Training Neural Networks in Single vs Double Precision

TL;DR

This paper compares the effects of single and double precision arithmetic on neural network training, finding that double precision benefits second-order methods like CG for nonlinear tasks, while first-order methods like RMSprop are unaffected.

Contribution

It provides an empirical evaluation of how computing precision impacts the optimization performance of different neural network training algorithms.

Findings

Double precision improves second-order method (CG) performance on nonlinear tasks.

First-order methods like RMSprop are unaffected by precision differences.

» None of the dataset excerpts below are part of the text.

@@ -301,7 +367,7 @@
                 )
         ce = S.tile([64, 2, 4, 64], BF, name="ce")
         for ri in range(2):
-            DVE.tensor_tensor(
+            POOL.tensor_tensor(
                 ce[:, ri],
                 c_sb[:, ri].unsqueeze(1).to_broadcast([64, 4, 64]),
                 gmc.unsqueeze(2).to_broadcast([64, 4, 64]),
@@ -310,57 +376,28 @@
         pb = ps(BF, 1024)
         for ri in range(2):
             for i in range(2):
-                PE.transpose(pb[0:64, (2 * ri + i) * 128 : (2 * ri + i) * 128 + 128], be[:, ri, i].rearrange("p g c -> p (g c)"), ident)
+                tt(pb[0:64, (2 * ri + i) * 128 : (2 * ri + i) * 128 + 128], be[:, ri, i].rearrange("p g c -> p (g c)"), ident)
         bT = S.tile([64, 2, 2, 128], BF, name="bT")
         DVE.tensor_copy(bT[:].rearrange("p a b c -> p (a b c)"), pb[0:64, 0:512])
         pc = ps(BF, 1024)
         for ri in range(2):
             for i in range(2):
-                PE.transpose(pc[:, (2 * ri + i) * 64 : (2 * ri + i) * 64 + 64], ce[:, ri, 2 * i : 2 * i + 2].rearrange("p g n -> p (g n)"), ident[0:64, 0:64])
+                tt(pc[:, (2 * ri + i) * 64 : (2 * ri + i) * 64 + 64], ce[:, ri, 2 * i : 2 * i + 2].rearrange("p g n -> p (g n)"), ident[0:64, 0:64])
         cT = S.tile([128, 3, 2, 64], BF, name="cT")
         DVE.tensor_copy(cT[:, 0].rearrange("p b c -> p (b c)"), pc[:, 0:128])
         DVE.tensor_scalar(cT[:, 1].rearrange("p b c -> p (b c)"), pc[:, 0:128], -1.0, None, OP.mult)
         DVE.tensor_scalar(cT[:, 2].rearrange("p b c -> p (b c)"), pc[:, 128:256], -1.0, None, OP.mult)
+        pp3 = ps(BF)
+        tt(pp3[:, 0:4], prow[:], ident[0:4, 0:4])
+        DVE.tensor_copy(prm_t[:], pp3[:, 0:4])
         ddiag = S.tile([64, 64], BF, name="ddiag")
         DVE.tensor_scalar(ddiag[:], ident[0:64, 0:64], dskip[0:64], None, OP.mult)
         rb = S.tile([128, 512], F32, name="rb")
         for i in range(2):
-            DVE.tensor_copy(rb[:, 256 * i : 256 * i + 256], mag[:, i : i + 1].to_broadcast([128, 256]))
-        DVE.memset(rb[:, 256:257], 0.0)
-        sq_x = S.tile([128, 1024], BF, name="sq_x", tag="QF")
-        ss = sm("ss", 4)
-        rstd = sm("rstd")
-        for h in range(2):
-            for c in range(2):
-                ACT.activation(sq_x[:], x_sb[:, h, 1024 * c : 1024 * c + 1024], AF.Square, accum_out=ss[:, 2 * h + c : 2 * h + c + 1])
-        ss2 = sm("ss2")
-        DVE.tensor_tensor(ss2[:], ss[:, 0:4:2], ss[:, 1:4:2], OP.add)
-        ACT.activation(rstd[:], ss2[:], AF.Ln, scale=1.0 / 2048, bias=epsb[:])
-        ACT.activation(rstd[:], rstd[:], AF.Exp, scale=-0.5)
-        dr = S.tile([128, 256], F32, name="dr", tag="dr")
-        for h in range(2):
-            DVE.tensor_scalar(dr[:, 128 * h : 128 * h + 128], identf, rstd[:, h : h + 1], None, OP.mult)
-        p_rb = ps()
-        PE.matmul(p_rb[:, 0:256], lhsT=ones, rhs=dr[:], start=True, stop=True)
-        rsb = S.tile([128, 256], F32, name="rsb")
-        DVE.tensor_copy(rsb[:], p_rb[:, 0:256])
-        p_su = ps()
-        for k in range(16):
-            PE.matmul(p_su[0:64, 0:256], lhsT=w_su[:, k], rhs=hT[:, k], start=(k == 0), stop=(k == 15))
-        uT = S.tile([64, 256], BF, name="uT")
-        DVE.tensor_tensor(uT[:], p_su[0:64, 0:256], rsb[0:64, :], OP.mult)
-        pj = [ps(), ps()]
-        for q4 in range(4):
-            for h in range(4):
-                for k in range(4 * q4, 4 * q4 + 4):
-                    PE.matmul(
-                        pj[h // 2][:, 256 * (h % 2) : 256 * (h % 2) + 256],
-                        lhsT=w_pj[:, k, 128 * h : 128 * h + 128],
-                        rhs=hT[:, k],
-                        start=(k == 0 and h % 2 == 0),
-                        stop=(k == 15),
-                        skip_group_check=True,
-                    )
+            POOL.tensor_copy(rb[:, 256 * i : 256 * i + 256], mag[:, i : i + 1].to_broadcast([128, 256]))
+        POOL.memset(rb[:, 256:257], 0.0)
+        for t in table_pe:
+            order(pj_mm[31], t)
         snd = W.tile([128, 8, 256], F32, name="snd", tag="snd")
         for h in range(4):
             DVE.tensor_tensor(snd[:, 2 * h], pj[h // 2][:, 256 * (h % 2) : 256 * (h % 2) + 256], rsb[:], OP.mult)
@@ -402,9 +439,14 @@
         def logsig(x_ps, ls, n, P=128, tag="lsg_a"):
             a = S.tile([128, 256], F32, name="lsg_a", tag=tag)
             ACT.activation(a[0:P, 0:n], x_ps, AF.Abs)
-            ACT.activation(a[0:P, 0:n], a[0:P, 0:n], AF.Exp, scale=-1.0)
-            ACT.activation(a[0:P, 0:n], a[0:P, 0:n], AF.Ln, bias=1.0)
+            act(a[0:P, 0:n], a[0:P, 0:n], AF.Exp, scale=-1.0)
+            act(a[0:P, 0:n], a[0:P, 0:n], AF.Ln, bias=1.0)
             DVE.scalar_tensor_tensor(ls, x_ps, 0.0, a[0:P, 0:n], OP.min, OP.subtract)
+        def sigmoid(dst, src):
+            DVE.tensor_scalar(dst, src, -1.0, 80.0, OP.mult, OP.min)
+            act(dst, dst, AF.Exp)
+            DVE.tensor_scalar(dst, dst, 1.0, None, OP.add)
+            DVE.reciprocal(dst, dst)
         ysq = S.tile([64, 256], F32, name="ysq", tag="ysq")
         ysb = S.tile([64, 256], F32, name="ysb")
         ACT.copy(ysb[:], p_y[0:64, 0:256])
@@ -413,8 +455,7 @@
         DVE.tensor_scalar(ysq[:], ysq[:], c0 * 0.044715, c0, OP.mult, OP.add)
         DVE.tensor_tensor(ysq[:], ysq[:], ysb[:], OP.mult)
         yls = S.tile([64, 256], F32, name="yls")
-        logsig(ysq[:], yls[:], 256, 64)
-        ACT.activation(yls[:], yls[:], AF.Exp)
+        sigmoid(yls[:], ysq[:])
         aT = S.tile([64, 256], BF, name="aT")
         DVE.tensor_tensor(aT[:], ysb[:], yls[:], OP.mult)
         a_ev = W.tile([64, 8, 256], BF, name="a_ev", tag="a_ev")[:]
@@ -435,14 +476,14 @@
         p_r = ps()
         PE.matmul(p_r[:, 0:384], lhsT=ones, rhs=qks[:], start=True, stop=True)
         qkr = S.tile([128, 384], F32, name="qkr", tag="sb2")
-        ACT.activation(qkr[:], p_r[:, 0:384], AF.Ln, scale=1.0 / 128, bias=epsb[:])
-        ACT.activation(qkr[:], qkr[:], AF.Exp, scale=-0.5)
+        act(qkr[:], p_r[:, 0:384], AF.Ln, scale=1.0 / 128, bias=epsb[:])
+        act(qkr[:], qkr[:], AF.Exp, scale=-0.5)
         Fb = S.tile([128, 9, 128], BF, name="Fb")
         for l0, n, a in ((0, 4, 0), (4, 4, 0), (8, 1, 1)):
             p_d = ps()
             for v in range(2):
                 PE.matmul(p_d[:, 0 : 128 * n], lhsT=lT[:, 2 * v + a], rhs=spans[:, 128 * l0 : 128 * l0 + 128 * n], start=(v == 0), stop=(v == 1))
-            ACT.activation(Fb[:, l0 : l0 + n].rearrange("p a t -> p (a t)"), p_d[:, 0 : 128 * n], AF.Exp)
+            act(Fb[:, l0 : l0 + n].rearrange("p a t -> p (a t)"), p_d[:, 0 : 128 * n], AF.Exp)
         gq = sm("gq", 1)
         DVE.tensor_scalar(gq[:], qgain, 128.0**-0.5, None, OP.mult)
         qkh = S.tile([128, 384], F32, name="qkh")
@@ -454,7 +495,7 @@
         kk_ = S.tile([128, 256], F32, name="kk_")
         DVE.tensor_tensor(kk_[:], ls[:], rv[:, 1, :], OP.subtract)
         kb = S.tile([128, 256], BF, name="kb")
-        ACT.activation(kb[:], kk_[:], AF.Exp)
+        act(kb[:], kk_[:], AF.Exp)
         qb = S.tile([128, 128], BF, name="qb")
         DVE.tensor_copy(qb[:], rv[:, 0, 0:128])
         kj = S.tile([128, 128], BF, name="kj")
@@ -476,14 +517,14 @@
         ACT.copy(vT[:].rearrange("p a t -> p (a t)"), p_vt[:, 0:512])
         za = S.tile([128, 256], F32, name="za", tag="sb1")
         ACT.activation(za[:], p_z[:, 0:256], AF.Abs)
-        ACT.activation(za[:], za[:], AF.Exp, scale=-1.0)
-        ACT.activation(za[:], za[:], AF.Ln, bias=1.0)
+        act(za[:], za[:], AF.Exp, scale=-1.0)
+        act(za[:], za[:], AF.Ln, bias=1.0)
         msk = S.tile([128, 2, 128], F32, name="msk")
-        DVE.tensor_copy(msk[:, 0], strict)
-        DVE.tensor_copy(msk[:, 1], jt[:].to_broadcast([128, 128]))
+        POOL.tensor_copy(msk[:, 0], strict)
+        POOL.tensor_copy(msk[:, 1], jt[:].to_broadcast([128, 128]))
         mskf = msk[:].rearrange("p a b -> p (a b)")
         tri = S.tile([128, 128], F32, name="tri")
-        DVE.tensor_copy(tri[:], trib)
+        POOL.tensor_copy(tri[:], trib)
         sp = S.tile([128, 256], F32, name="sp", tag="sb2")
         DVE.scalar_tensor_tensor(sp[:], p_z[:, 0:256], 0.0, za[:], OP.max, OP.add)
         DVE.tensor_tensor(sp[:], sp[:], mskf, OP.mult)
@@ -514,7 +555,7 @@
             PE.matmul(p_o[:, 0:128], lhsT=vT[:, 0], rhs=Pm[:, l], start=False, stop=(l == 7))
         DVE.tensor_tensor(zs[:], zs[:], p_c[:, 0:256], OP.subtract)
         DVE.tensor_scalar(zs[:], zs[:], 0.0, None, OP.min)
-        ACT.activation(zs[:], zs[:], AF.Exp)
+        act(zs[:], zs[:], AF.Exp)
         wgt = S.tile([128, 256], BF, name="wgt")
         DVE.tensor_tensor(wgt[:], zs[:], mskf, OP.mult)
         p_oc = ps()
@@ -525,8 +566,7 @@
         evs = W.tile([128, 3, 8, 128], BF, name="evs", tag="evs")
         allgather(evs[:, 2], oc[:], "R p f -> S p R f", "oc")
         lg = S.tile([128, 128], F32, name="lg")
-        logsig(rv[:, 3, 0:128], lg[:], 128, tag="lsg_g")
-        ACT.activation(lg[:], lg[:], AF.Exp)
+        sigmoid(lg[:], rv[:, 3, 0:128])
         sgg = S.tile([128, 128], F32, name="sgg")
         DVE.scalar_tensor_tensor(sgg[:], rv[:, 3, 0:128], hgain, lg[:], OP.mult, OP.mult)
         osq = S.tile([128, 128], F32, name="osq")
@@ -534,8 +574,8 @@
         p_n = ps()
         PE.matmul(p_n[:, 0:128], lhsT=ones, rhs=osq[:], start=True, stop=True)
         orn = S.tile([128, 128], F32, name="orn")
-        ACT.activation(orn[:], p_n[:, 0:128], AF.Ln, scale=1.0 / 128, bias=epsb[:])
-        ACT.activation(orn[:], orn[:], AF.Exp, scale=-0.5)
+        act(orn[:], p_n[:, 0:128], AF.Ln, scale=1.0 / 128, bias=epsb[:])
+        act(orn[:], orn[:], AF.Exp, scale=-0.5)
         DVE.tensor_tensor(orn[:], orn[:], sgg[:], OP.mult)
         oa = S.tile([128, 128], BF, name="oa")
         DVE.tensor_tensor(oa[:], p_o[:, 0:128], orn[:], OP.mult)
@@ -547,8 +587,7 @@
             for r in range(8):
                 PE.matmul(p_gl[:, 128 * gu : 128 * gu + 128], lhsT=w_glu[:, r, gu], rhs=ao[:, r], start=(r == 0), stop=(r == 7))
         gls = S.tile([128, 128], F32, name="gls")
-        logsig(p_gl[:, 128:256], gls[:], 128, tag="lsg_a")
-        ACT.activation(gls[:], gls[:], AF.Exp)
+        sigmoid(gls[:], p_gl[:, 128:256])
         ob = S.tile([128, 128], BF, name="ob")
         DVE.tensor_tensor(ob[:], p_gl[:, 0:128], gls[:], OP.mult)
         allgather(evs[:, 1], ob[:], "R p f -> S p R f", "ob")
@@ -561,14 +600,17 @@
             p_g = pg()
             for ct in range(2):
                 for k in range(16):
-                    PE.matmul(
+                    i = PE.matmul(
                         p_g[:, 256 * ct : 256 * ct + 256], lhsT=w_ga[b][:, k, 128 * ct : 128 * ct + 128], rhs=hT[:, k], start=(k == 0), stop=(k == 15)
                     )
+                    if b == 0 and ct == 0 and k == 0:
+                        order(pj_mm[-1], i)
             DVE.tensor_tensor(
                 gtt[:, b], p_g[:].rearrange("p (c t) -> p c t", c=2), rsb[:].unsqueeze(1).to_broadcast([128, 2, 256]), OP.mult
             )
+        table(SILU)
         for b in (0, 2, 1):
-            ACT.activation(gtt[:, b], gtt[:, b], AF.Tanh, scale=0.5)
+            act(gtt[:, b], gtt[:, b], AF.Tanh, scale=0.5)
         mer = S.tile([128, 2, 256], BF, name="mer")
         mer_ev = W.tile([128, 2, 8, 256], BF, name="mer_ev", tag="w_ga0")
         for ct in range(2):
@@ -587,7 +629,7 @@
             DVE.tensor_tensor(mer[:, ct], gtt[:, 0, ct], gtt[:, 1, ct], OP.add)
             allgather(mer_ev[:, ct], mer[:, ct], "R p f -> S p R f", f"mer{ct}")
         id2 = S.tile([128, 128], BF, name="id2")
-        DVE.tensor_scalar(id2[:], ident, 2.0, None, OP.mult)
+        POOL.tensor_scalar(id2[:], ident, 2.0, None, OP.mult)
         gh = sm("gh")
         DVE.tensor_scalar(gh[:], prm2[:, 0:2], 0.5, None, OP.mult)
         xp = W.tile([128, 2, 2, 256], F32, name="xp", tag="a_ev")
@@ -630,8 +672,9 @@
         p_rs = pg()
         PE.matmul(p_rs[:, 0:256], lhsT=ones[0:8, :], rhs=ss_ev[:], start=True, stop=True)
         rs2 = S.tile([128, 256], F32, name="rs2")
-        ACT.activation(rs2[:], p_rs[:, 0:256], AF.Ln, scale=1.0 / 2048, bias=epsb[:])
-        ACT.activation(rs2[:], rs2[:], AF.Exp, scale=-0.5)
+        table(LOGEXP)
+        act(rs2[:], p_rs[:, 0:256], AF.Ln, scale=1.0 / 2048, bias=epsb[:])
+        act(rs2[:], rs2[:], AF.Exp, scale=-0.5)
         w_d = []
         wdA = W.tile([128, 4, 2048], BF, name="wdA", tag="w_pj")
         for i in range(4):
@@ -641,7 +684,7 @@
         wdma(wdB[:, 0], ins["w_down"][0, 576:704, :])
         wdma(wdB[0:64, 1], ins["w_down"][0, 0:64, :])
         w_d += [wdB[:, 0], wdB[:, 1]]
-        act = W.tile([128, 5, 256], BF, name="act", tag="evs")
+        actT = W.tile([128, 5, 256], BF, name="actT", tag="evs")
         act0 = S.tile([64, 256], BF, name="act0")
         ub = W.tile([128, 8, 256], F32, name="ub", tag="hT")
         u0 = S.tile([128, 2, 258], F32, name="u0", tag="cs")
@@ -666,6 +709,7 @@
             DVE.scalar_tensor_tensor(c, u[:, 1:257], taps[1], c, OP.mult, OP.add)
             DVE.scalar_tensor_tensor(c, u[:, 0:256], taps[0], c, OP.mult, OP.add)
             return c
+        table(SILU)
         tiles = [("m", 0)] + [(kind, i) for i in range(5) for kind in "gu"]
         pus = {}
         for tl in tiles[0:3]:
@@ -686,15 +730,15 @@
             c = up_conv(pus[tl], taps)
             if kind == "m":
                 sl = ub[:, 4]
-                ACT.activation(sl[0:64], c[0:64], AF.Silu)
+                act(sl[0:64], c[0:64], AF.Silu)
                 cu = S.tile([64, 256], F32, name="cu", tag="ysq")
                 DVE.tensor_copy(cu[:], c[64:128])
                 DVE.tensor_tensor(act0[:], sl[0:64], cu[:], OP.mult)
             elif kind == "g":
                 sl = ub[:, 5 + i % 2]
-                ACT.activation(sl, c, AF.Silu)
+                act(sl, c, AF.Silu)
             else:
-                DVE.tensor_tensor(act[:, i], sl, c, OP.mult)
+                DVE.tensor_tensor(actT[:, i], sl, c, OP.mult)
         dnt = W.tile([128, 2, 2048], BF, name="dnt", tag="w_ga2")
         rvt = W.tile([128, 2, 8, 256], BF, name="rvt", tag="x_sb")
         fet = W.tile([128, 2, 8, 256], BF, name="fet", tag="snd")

CG with double precision yields better solutions for complex, nonlinear problems.

Abstract

The commitment to single-precision floating-point arithmetic is widespread in the deep learning community. To evaluate whether this commitment is justified, the influence of computing precision (single and double precision) on the optimization performance of the Conjugate Gradient (CG) method (a second-order optimization algorithm) and RMSprop (a first-order algorithm) has been investigated. Tests of neural networks with one to five fully connected hidden layers and moderate or strong nonlinearity with up to 4 million network parameters have been optimized for Mean Square Error (MSE). The training tasks have been set up so that their MSE minimum was known to be zero. Computing experiments have disclosed that single-precision can keep up (with superlinear convergence) with double-precision as long as line search finds an improvement. First-order methods such as RMSprop do not benefit from double precision. However, for moderately nonlinear tasks, CG is clearly superior. For strongly nonlinear tasks, both algorithm classes find only solutions fairly poor in terms of mean square error as related to the output variance. CG with double floating-point precision is superior whenever the solutions have the potential to be useful for the application goal.